_Excerpted data_.
↓

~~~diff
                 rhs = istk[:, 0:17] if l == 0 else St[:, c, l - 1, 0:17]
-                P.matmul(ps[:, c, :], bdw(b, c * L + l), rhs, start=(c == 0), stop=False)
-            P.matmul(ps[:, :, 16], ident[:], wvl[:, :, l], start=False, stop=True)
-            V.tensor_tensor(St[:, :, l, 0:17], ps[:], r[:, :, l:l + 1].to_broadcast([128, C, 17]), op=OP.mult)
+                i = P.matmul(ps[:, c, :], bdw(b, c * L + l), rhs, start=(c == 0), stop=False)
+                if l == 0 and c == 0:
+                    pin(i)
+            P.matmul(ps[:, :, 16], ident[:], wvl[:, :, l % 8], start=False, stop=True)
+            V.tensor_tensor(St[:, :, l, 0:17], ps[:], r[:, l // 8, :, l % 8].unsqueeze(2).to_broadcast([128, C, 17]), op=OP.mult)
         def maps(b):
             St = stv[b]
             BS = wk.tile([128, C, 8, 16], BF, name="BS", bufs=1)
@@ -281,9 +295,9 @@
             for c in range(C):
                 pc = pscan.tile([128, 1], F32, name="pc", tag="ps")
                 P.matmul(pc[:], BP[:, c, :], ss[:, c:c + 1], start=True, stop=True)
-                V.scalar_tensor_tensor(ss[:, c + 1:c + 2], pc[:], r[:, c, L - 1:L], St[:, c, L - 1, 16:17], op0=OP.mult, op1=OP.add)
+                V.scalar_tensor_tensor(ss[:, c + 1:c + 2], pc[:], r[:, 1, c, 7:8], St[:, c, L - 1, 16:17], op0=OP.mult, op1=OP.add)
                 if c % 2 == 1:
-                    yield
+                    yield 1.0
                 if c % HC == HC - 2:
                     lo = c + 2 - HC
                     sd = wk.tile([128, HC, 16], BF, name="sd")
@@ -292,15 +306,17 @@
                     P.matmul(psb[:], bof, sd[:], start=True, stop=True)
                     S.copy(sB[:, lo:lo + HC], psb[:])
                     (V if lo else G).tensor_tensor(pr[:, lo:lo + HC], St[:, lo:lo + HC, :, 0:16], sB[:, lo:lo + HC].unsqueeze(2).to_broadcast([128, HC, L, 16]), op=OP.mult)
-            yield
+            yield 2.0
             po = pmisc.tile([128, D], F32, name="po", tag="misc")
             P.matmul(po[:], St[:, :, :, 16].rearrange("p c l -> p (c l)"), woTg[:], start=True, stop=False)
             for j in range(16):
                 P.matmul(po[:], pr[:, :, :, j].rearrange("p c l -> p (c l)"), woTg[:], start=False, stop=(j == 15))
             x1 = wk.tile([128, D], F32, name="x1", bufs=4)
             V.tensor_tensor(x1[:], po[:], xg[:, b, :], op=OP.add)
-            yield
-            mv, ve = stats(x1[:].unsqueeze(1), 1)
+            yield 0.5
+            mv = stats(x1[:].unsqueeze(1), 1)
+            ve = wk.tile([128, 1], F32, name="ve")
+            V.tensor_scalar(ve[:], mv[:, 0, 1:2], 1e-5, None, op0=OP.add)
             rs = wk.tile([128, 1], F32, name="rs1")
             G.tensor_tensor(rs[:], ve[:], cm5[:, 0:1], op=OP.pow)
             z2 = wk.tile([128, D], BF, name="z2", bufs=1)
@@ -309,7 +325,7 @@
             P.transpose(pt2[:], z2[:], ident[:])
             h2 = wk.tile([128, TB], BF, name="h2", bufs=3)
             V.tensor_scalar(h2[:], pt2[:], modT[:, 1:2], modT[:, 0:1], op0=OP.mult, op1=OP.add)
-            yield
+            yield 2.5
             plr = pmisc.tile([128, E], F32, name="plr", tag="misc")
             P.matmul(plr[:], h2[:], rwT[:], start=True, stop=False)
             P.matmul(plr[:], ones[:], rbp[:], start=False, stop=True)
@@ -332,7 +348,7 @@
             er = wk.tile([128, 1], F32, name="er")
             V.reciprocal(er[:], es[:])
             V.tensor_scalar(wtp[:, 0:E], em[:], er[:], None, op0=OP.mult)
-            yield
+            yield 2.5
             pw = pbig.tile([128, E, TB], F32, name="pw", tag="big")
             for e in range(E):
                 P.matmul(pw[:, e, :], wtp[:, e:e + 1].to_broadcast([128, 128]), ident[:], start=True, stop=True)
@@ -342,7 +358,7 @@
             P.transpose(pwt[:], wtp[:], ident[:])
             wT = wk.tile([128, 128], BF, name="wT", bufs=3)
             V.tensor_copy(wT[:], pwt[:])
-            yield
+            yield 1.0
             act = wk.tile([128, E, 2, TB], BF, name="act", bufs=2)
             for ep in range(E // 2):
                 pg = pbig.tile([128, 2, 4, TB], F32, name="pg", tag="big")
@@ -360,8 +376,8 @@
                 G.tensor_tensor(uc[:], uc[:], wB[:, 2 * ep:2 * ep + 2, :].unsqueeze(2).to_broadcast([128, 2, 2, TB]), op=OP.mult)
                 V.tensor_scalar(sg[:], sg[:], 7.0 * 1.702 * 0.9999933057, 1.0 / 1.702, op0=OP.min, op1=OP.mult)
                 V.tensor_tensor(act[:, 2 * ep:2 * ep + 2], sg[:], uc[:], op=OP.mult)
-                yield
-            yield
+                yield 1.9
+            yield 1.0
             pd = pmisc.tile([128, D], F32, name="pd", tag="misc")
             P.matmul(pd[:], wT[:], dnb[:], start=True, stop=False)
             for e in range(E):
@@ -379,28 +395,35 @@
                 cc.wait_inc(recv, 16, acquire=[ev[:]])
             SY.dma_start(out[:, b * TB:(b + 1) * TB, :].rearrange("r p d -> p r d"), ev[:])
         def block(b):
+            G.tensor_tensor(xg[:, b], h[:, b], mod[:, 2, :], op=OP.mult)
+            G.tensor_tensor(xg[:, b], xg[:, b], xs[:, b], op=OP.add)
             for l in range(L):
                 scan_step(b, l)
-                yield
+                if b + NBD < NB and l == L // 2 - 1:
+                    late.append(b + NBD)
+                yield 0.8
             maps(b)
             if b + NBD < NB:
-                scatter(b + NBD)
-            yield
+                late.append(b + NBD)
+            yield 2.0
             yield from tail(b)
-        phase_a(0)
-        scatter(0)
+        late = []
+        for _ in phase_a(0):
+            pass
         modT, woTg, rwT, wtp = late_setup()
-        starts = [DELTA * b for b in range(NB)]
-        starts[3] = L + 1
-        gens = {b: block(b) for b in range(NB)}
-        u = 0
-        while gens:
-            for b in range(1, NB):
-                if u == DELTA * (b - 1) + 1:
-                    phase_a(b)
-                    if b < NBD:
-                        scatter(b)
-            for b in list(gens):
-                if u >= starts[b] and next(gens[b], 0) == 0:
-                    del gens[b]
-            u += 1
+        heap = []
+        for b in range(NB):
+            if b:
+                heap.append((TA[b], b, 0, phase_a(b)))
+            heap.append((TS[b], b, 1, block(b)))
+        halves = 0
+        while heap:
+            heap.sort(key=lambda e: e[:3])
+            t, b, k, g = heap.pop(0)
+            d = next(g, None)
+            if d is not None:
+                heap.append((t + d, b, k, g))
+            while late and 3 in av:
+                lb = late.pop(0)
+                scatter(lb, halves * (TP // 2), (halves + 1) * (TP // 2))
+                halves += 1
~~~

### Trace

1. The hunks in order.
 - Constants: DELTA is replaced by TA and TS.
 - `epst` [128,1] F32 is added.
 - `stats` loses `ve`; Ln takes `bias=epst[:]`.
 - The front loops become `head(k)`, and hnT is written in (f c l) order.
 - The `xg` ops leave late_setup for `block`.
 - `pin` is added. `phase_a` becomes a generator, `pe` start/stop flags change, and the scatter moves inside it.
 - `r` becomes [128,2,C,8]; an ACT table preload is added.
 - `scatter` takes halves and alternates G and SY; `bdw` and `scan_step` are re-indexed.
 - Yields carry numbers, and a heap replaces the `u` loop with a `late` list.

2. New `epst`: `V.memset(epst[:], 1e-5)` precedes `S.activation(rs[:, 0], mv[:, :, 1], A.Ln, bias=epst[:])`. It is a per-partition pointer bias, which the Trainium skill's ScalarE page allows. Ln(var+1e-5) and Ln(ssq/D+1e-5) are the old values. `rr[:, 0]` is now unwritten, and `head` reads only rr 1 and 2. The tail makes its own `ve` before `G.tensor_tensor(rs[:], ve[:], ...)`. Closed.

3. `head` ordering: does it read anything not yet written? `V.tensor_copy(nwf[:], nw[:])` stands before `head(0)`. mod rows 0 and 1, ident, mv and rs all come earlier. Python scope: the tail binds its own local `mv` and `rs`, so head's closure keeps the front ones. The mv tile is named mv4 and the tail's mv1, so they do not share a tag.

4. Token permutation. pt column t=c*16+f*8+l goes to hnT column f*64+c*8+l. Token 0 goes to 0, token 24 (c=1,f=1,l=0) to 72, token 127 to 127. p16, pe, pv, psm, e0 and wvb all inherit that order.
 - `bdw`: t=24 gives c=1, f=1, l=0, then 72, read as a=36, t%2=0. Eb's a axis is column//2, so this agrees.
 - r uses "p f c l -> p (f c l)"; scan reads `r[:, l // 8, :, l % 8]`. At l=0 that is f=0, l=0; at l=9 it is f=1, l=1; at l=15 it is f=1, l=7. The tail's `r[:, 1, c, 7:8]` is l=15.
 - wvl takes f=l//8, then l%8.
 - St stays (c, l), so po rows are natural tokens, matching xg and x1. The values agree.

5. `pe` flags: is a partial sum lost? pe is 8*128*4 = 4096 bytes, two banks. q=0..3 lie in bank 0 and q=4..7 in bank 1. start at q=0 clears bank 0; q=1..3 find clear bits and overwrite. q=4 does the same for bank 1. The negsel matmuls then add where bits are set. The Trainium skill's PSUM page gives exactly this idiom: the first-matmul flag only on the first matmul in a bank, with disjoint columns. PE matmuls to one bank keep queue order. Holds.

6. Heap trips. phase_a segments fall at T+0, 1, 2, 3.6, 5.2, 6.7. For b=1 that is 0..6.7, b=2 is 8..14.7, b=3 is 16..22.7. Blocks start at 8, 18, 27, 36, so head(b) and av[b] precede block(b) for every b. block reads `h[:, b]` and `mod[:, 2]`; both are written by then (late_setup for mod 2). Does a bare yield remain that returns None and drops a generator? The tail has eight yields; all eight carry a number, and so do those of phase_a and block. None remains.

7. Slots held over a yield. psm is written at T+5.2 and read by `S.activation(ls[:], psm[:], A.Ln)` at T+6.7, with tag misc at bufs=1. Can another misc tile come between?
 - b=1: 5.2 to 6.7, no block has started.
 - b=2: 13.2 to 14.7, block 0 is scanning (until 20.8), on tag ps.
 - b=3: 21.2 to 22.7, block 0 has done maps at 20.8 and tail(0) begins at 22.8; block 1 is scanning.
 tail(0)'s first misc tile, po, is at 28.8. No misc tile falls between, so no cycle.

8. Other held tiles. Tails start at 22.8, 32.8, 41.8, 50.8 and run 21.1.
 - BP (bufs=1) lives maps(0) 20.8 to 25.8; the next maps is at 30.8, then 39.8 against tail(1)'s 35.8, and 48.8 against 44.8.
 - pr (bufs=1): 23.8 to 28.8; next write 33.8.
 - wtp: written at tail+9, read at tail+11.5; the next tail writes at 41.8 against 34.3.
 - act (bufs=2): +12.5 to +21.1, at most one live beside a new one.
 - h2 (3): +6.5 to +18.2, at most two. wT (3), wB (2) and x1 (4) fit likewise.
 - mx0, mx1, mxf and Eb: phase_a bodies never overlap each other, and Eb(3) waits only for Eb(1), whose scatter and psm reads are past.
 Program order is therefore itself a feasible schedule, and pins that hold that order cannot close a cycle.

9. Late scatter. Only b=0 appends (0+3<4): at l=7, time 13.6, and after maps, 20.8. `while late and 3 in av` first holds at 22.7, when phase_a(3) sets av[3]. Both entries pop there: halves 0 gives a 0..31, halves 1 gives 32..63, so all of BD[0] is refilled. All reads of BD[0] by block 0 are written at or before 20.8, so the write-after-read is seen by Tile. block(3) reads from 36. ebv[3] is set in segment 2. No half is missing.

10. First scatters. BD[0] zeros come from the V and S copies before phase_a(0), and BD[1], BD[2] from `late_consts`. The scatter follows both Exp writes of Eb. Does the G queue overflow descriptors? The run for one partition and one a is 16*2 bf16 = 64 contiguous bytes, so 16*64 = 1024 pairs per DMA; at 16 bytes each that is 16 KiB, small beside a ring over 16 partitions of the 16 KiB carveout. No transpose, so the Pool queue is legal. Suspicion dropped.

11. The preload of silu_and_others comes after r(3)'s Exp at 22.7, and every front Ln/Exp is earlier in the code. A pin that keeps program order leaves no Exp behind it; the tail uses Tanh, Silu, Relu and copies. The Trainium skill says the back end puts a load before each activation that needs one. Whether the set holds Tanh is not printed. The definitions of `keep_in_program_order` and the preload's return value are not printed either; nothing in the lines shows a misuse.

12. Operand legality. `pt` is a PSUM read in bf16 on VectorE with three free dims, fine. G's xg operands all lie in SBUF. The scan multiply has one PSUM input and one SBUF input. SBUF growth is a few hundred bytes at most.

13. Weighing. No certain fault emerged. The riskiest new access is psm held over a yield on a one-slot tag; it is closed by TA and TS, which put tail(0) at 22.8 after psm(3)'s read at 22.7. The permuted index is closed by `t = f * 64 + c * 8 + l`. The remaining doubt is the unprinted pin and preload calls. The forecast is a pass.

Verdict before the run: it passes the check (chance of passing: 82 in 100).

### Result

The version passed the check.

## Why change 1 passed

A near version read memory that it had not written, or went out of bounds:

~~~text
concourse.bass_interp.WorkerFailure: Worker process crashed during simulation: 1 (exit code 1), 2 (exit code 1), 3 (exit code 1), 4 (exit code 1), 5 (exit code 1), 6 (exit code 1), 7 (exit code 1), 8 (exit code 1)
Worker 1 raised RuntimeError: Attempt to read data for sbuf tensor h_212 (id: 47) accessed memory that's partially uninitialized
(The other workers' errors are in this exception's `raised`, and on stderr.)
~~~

↑

_Aim of the task_.
From the data above, output only the lines between the line containing "moves inside it." and the line containing "takes halves and", inclusive, exactly as written.

_Answer to this problem_.
 - `pin` is added. `phase_a` becomes a generator, `pe` start/stop flags change, and the scatter moves inside it.
 - `r` becomes [128,2,C,8]; an ACT table preload is added.
 - `scatter` takes halves and alternates G and SY; `bdw` and `scan_step` are re-indexed.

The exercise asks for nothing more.